There are some things about people who call themselves “conservative” that I find really interesting. To be clear, I think conservatism, as advocated by Schlesinger, Niebuhr, Oakeshott, and various other theorists is an important view that we need in our political deliberations. I don’t agree with it or them—I think they’re wrong. But I think that political deliberation (or, to be honest, any policy deliberation) is better if there are people arguing from various premises (which, as I’ve said in many places, is not a binary or continuum of left v. right). We should have a public sphere of discourse in which there are people arguing vehemently for a social safety net, an unconstrained market, a market that is constrained in such a way to promote fair competition, isolationism, protective trade, free trade, a foreign policy that promotes our economic interests, a foreign policy that promotes democracy, a foreign policy, the government taking on issues of long-term concerns ignored by the market, and so many other positions.

And, if you think that range of positions is usefully represented by left v. right, then I would like to interest you in some shares in the Brooklyn Bridge. Just think about what you could make with the tolls.

The media is demagogic to keep referring to sources or figures as “conservative” who simply aren’t. Fox News isn’t conservative—it’s pro-GOP. And the GOP is rarely conservative.

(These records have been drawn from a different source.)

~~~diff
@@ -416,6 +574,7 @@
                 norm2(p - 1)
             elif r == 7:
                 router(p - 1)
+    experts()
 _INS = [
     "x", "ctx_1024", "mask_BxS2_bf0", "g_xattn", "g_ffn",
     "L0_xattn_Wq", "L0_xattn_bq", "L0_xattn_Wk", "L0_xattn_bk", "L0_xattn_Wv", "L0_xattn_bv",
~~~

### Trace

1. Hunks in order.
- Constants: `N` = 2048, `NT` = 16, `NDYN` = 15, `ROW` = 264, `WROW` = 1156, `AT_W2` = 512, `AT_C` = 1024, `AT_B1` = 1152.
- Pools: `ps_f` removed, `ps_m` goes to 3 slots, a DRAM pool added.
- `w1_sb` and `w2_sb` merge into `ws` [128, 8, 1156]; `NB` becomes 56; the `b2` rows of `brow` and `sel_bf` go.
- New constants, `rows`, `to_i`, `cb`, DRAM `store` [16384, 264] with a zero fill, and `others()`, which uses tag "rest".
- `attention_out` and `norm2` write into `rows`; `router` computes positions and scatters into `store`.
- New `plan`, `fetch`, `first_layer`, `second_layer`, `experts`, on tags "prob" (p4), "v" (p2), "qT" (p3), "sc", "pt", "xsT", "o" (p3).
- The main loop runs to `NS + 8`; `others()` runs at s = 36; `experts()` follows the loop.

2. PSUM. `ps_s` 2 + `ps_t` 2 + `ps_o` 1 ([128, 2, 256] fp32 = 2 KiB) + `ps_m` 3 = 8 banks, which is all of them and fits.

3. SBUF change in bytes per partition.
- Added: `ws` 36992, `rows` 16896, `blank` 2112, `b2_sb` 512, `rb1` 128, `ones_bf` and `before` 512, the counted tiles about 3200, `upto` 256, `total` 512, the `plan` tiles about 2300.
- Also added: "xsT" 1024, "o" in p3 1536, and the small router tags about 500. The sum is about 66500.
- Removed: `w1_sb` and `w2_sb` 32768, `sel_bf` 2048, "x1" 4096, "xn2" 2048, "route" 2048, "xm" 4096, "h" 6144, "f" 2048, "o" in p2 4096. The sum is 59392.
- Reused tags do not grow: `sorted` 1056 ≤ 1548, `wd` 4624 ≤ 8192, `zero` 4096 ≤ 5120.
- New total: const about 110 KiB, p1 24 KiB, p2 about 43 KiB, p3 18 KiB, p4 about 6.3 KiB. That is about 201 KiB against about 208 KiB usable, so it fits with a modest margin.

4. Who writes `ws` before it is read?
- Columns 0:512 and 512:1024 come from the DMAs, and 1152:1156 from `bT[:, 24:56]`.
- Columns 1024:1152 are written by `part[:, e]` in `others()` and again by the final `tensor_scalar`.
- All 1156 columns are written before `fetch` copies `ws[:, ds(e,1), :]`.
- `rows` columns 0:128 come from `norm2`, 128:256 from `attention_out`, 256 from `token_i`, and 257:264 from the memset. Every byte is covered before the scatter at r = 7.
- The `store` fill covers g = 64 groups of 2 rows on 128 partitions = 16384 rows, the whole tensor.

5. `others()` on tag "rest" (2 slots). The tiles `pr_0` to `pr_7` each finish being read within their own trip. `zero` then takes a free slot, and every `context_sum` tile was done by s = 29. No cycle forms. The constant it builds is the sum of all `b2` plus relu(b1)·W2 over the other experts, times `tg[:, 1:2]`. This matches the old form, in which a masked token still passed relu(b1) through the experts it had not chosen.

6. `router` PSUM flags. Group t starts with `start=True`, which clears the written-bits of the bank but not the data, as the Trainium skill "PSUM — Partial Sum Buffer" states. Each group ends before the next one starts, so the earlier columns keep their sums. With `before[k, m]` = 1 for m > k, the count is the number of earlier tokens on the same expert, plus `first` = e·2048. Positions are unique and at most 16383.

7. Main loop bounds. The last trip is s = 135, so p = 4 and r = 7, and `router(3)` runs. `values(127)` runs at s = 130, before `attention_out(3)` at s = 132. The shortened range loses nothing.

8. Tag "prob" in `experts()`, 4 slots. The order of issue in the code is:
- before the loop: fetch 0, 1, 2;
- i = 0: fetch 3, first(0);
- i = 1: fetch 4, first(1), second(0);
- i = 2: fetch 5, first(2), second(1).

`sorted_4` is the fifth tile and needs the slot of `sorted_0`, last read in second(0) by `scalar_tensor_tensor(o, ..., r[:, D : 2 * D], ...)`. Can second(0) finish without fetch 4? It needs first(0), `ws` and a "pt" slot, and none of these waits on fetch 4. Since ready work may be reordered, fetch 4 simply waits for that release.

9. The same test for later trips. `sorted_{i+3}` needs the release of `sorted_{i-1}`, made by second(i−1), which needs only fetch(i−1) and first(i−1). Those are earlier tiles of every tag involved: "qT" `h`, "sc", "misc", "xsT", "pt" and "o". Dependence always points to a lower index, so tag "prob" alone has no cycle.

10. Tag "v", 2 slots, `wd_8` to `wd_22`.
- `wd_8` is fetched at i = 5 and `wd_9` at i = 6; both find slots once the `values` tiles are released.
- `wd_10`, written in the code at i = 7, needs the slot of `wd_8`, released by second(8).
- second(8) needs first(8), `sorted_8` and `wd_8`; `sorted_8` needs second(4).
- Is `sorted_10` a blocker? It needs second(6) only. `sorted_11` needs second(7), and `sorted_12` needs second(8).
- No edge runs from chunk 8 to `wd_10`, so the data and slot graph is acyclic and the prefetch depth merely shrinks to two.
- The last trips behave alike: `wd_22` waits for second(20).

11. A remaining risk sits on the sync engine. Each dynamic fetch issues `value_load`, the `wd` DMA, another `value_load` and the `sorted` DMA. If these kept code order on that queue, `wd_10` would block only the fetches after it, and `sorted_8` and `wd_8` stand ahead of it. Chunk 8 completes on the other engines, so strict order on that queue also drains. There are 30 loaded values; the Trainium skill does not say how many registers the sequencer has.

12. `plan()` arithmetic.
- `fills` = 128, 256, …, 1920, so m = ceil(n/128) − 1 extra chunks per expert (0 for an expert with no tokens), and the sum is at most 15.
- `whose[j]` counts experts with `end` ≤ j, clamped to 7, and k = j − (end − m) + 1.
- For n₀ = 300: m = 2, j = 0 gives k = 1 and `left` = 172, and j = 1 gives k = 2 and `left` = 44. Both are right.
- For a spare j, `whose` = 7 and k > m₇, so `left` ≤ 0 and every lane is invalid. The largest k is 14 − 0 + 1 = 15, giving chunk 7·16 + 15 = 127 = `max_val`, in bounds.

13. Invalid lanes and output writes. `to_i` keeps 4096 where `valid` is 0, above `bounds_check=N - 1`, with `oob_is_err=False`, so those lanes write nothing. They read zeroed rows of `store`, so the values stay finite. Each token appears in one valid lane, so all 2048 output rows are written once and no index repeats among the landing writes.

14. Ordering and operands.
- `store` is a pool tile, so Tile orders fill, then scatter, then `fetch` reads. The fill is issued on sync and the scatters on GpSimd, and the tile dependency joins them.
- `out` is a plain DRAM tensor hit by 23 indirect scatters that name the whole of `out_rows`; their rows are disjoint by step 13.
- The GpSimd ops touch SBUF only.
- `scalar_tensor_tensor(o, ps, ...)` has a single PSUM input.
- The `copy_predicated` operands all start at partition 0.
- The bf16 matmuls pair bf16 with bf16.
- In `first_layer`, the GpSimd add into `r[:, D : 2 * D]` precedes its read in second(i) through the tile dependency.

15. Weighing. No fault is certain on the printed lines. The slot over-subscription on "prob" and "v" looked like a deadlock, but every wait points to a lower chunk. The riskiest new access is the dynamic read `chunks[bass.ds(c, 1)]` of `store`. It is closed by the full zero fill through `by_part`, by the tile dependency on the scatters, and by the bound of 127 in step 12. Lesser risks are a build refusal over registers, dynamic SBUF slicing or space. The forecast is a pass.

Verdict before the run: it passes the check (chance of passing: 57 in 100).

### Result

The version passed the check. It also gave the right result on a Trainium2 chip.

Conservatism is skepticism about social change, grounded in skepticism about human nature (so “prosperity gospel” is completely incompatible with conservatism). In fact, people who call themselves “conservative” are far closer to “neo-liberal” than “conservative,” at least insofar as what they claim to have as principles. Neo-liberals (such as Reagan) endorse “a policy model that encompasses both politics and economics and seeks to transfer the control of economic factors from the public sector to the private sector. Many neoliberalism policies enhance the workings of free market capitalism and attempt to place limits on government spending, government regulation, and public ownership.”

The GOP is and has long been intermittently neo-liberal; they’re neo-liberal in terms of the principles they claim to have, but not in terms of policy agenda, as various sources have noted. The one position on which the GOP has been consistent since 1968 is racism—sometimes dog whistle, and sometimes trumpeted. When it comes to neo-Jim Crow policies (that is, laws that make it harder for non-whites to vote) they reject the notion that a free market will lead to the right outcomes. And they long have–the Georgia race-based voter suppression “is the sort of policy Republicans used to enact quietly, with little protest, back before everybody detested them.”

So, in the GOP ideological world, saying that someone is “woke” is an insult. What does it mean to be “woke”?

I have to say that I haven’t heard a leftist use the term “woke” in anything other than an ironic way in years, but a google search suggests that some people are still using it in the old way, which was “being awake to social injustices , especially those created by racist institutions.”

What’s incredibly weird about how the pro-GOP media and supporters use the term is that’s what they mean too. They believe that being “woke” means calling attention to racist injustice.

They think it’s a joke because because they believe that there is no racism. Because they’re racist.

Although they admit that non-whites have higher rates of getting arrested, convicted, and killed, have a harder time getting jobs or apartments, and are generally treated worse, they think that’s because non-whites deserve the treatment they get—a very racist belief. Pro-GOP are sad puppies because racist books don’t win prizes, publishers decide not to publish racist books, scholars who do shitty research that supports racism have trouble getting published, people who say racist things get criticized, racists get fired, companies and advertisers don’t want to be associated with racists. They’re victims because they can’t advocate racism without getting called racist.

So, people who claim to be the party that advocates personal responsibility feel sorry for themselves if people hold them responsible for their statements and actions. If you’re bragging that you aren’t “woke,” you’re bragging that you’re racist, and you’re bragging that you’re a whiner who doesn’t like to be called racist.